Increasingly, the job also calls for an understanding of issues as
diverse as emergency preparedness, crisis management and response,
physical security, disaster recovery, and privacy and regulatory
matters. That's the assessment of Alexandria, Va.-based ASIS
International, a 33,000-member group of security professionals that
this week released draft guidelines that companies can use when
developing CSO positions.

"There's been a lot of discussion on the need for organizations to
create a centralized governance function for many areas of risk," said
Jerry Brennan, president of Vienna, Va.-based Security Management
Resources Inc. and one of the drafters of the document.

The guidelines are the result of an attempt to give a formal
definition of the scope, responsibilities for reporting relationships
and experience needed to do the job, he said.

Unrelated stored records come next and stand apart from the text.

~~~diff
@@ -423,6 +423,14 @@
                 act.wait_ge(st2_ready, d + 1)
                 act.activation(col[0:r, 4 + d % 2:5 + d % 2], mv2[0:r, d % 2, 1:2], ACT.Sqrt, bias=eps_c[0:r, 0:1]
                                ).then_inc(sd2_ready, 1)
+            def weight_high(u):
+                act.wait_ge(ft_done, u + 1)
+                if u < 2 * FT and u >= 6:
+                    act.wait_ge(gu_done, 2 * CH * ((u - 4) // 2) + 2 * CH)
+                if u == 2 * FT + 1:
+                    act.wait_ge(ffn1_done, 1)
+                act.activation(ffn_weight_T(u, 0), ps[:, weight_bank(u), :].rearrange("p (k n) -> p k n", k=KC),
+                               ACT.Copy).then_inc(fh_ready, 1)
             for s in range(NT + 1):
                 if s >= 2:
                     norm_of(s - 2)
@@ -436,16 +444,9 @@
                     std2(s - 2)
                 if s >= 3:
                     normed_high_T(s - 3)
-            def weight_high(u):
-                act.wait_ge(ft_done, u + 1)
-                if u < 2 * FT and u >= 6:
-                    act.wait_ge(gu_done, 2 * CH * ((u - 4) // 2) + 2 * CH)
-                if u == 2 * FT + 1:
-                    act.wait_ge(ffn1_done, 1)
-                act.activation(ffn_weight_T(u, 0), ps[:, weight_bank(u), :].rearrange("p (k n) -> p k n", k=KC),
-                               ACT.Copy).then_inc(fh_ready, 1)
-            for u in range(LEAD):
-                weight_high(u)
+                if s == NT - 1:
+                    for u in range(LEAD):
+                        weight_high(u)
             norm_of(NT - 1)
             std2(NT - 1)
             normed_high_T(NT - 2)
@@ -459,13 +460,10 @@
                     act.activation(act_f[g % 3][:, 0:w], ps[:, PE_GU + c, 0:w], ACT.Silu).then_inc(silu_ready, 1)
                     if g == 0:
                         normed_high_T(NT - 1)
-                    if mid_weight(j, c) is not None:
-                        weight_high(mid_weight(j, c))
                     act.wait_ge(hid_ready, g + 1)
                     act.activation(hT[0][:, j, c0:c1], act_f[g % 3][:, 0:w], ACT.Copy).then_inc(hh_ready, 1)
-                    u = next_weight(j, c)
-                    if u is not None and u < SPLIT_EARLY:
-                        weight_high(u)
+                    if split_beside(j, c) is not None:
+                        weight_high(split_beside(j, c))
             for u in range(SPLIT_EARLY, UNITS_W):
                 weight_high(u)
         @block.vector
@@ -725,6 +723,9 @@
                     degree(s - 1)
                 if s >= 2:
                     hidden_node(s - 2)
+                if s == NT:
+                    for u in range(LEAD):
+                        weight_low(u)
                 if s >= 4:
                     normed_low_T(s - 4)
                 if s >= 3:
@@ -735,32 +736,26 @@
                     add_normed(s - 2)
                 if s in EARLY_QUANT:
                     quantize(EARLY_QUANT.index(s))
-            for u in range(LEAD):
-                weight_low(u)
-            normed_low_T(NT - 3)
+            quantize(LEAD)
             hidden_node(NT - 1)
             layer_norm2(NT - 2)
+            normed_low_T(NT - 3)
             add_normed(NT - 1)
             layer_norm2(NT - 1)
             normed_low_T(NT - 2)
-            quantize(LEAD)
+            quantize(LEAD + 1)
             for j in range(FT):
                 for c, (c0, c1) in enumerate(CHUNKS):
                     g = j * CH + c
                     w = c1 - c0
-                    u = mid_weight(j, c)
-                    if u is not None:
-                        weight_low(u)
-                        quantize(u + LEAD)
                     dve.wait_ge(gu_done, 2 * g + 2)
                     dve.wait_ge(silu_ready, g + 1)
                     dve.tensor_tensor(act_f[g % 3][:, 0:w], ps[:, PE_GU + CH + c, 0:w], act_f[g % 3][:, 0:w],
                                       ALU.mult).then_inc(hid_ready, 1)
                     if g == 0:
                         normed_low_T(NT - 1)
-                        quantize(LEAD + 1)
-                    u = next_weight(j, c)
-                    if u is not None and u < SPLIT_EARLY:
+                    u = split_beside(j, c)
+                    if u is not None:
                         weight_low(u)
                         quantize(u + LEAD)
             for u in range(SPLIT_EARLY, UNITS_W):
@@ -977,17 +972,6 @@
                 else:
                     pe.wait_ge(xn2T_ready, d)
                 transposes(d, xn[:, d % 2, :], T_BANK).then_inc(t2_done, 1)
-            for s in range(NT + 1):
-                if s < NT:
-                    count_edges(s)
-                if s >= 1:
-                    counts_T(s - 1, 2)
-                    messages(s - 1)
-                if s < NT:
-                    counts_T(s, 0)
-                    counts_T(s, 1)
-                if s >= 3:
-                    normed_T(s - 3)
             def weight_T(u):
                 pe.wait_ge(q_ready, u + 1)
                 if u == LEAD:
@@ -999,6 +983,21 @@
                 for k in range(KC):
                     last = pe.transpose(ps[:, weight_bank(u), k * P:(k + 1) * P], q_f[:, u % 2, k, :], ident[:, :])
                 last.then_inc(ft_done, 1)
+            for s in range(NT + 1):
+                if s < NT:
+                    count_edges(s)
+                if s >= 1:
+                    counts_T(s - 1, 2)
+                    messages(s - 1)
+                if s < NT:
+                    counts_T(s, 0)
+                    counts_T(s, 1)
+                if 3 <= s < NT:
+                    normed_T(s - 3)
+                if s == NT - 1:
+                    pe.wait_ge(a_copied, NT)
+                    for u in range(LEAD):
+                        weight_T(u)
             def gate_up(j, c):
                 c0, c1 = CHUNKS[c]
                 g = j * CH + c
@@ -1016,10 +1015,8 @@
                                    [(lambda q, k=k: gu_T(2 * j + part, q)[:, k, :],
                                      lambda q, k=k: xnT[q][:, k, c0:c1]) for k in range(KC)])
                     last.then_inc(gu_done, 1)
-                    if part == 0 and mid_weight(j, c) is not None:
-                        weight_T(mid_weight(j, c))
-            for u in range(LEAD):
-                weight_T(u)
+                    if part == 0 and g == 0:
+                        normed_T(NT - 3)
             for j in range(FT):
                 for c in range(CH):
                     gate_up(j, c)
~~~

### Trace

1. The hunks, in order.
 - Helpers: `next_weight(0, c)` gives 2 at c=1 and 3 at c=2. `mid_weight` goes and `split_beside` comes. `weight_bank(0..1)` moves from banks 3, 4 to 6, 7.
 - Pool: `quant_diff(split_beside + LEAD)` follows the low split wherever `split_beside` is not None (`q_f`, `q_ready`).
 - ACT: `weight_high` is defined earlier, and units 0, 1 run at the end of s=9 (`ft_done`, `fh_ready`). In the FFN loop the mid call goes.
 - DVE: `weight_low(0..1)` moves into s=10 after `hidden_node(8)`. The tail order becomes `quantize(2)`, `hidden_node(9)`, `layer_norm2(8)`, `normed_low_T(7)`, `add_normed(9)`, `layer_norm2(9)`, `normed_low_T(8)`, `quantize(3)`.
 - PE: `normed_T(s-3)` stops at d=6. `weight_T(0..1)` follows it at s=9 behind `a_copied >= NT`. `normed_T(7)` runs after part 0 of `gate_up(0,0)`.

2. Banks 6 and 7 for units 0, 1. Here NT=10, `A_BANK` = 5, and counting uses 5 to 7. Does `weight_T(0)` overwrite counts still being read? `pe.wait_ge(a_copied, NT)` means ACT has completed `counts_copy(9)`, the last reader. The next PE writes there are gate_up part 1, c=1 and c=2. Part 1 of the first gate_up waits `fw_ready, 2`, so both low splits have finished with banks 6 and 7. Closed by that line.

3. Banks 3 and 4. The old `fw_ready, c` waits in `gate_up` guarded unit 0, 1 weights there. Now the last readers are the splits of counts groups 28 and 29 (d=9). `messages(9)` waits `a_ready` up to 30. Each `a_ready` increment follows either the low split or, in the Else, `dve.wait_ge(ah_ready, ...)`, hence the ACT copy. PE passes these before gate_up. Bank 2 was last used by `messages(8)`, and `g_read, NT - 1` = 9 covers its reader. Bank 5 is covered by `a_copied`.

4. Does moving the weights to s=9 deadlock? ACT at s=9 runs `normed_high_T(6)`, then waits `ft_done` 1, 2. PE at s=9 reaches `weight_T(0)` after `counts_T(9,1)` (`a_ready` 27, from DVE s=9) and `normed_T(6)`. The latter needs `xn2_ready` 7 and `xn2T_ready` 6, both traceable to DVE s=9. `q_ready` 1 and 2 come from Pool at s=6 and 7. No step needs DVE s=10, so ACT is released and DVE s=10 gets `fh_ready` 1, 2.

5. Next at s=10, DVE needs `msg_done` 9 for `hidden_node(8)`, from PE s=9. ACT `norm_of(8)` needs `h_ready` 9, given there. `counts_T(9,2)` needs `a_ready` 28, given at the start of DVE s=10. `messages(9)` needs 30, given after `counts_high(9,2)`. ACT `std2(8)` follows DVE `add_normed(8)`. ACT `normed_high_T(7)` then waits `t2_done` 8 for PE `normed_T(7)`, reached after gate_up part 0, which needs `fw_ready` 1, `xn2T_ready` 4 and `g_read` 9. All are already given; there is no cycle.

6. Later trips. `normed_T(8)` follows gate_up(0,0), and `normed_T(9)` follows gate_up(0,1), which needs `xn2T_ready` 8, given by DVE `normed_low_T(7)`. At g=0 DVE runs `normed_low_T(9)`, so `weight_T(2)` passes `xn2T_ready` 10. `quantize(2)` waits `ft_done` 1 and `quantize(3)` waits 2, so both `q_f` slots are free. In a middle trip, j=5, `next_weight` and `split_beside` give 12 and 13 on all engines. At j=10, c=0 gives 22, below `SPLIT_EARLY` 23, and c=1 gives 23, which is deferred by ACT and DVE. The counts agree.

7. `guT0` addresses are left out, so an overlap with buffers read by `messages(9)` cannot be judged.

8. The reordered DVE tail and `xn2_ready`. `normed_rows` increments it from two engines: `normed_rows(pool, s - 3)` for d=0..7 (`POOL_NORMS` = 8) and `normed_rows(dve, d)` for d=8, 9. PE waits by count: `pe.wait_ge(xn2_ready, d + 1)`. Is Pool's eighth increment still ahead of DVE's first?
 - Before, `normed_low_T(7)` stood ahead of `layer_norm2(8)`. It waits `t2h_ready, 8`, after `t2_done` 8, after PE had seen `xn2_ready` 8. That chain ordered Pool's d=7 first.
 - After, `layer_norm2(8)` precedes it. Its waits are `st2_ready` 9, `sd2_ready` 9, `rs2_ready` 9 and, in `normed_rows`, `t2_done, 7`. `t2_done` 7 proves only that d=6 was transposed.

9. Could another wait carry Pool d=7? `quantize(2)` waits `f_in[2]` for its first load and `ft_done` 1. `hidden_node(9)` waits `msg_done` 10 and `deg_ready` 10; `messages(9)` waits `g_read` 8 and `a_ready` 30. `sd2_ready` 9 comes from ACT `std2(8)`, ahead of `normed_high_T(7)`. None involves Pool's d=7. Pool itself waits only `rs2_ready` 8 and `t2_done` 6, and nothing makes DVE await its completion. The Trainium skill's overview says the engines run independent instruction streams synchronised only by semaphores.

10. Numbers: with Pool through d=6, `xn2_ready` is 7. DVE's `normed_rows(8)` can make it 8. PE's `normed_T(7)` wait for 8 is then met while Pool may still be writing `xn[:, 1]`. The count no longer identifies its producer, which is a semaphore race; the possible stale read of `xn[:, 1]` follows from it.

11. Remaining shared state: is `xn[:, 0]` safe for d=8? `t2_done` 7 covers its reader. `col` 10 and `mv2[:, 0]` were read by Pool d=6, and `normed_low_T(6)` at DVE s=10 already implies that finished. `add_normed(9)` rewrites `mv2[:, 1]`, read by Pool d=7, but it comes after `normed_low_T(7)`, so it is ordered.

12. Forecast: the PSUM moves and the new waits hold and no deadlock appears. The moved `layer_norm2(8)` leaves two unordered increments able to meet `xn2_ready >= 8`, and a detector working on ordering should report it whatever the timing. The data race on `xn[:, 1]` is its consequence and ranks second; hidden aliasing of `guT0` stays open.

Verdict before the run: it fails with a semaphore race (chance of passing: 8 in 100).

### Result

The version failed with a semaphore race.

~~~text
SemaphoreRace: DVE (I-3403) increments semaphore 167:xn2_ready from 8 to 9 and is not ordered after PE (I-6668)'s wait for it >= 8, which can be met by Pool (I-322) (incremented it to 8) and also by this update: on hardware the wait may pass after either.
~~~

"There wasn't much available that addressed the pulling together, from
a governance perspective, of all of the areas of security risk that an
organization faces," Brennan said. "So we decided to try and craft a
document that would be broad-based and truly represent what the CSO
position would be in an organization."

The ASIS guidelines come at a time when a growing number of security
professionals say there needs to be a top-level management position to
oversee all aspects of operational risk. "I have always found it
preposterous to suggest that there are separate disciplines that
require separate management" when it comes to operational security,
said Dennis Treece, director of corporate security at the
Massachusetts Port Authority in Boston.

For example, installing a privacy officer who is separate from the
rest of the security team only "fragments the effort and ensures that
the physical and virtual aspects of privacy have to be laboriously
coordinated," Treece said. The same is true when it comes to having
separate chief information security officer and CSO functions. "Having
been both separately and now both at the same time, I can state with
confidence that combining them makes the most sense," he said.

Even so, security professionals agree that only a relatively small
number of companies have created a formal CSO function because of the
substantial political and organizational challenges that need to be
overcome in doing so.

The popular notion of the CSO being in charge solely of IT and
physical security functions has also limited the effectiveness of the
role, said David W. Stacy, global IT security director at St. Jude
Medical Inc., a $1.6 billion manufacturer of medical equipment in St.  
Paul, Minn.

"I prefer the concept of the chief risk officer that encompasses these
two areas" while also including other functions such as privacy, risk
insurance and regulatory compliance, Stacy said.

"So, moving to a CSO model that only deals with IT security and
physical security may be a logical first step to eventually getting to
a CRO model," he added. "But even having a CSO would be a revolution,
as opposed to an evolution, in many organizations."

Some security professionals have trouble with the concept of having an
all-encompassing role. For one thing, "there is a huge difference
between the practice of physical security management and information
security management," said Eddie Schwartz, chief technology officer at
Securevision LLC, a Fairfax, Va.-based consultancy. "While both
disciplines have the use of technology as a common element, the
background and education of the practitioners are distinct."

There's also the danger of rolling far too many functions under the
CSO umbrella, Schwartz said. "It's an unnatural organization of
activities and doomed to failure in most organizations," he said.